I don’t get how Microsoft owns GitHub yet hasn’t figured out any way to actually create a spec that would be git compatible for Excel, Word, and PowerPoint files yet.
Easy, they want you to buy a onedrive subscription.
Preaching to the choir. “But Box already supports ‘versioning’, why use a confusing hacker tool instead?”
oh I see, you have a shared drive. i assumed you send it around as emails.
A fine assumption given what I wrote. Unfortunately, we did both depending on what he felt like at the time. Yes, for the same doc.
While correct in the sense of word and versioning via mail being a nightmare, I really don’t think you can expect anyone to learn latex just so they can comment in your document. I would have offered to send a pdf. Shoot me.
I’m going to send you a pdf, you van email me back with the notes or comments in the PDF itself, whatever souts your fancy, and I’ll keep those notes and send you a new PDF with them.
I did this and I had no issues with any of the thesises I have submitted in my bachelors or masters.

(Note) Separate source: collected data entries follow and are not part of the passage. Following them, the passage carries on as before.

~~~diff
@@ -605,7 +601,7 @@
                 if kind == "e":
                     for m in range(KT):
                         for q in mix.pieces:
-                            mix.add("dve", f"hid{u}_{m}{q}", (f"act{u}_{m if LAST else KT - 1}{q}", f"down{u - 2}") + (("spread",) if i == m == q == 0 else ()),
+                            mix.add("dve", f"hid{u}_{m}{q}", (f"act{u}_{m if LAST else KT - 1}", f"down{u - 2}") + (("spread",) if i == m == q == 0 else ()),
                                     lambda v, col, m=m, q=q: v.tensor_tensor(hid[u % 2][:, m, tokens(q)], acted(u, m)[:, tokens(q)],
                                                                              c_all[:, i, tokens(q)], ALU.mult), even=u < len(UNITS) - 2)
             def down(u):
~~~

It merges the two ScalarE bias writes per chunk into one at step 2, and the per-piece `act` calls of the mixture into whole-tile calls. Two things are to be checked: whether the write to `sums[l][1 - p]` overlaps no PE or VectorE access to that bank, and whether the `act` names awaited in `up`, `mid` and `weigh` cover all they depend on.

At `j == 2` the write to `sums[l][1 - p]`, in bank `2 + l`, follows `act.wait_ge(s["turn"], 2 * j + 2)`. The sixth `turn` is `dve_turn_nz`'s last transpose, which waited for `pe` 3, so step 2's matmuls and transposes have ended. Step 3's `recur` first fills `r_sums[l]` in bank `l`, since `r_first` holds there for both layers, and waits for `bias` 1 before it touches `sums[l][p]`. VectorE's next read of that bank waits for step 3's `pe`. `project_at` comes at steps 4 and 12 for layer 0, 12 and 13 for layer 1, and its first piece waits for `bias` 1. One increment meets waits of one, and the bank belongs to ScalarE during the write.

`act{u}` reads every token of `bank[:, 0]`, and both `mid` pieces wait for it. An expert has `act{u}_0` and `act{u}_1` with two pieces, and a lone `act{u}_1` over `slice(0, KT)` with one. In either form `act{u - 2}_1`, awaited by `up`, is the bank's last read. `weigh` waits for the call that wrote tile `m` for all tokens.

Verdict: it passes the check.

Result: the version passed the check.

First year calculus teacher, thank you SO much for forcing us to write submissions in latex.
Also, overleaf is a thing, this is not like my 1st year of uni, this 11 years later or so. If your fucking professor never heard of latex they are just bad at academia and shouldn’t be teaching honestly. It’s not just about the field knowledge.
That’s assuming they are competent enough to even use a PDF.
I’m going to send you a pdf, you van email me back with the notes or comments in the PDF itself, whatever souts your fancy, and I’ll keep those notes and send you a new PDF with them.
I do this, but from Word.
I learned Latex for my master thesis. Never used it again afterwards, except for my resumé.
Had to write a paper in college with 100 citations.
We used zotero for citation management, and it would dump a bibtex file on demand.
The paper was written in markdown, stored in git, and rendered through pandoc. We would cite a paper with parentheses and something resembling an id, like (lewis).
We gave pandoc a “citation style definition”, and it took care of everything. Every citation was perfectly formatted. The bibliography was perfectly formatted. Inline references were perfect. Numbering was perfect. All the metadata was ripped from pdfs automatically. It was downright magical.
yep, markdown is a great alternative to LaTeX if you don’t need fancy layouts or anything special
Markdown + pandoc means it goes through an intermediary latex template on the way to pdf land - which means your markdown can be a bastardized mix of markdown, html, latex commands, and sometimes more ;)
This is what I (a non coder who only knows git “download the Yuzu repo before they nuke it” and git “give me all the updates”) want to do when I get to write a paper. How much git did you have to learn to do this?
This is just basic make changes to file, git add and commit workflow. Other features of git like branching can be leveraged for greater control but are optional. What makes it magical is 3 seperate systems working together with such symphony namely git, Zotero and pandoc. Zotero is citation manager that you can use store scientific articles, papers, thesis etc. and it can produce a bibliography file and pandoc can reference those along with the citations in the make file to create a clean typesetted Word or LaTeX pdf with precise numbering, table of contents, citations and bibliography with correct format without you needing to edit anything.
Exactly my workflow, but I used R Markdown!
I absolutely love R markdown! Being able to iterate on your analysis and report at the same time is fantastic
I recently read a tutorial titled: “how to annoy your collaborators: a git CI pipeline for LaTeX” ;)
git checkout -b final_version_revised2_REALLYFINALTHISTIME git commit -am “holy fuck I hope this really is the last edit” git push
deleted by creator
Fourth panel from Mark Pilgrim:
- Writing a programming book that typesets your sample code into the book and also runs it to update the sample output shown in the book.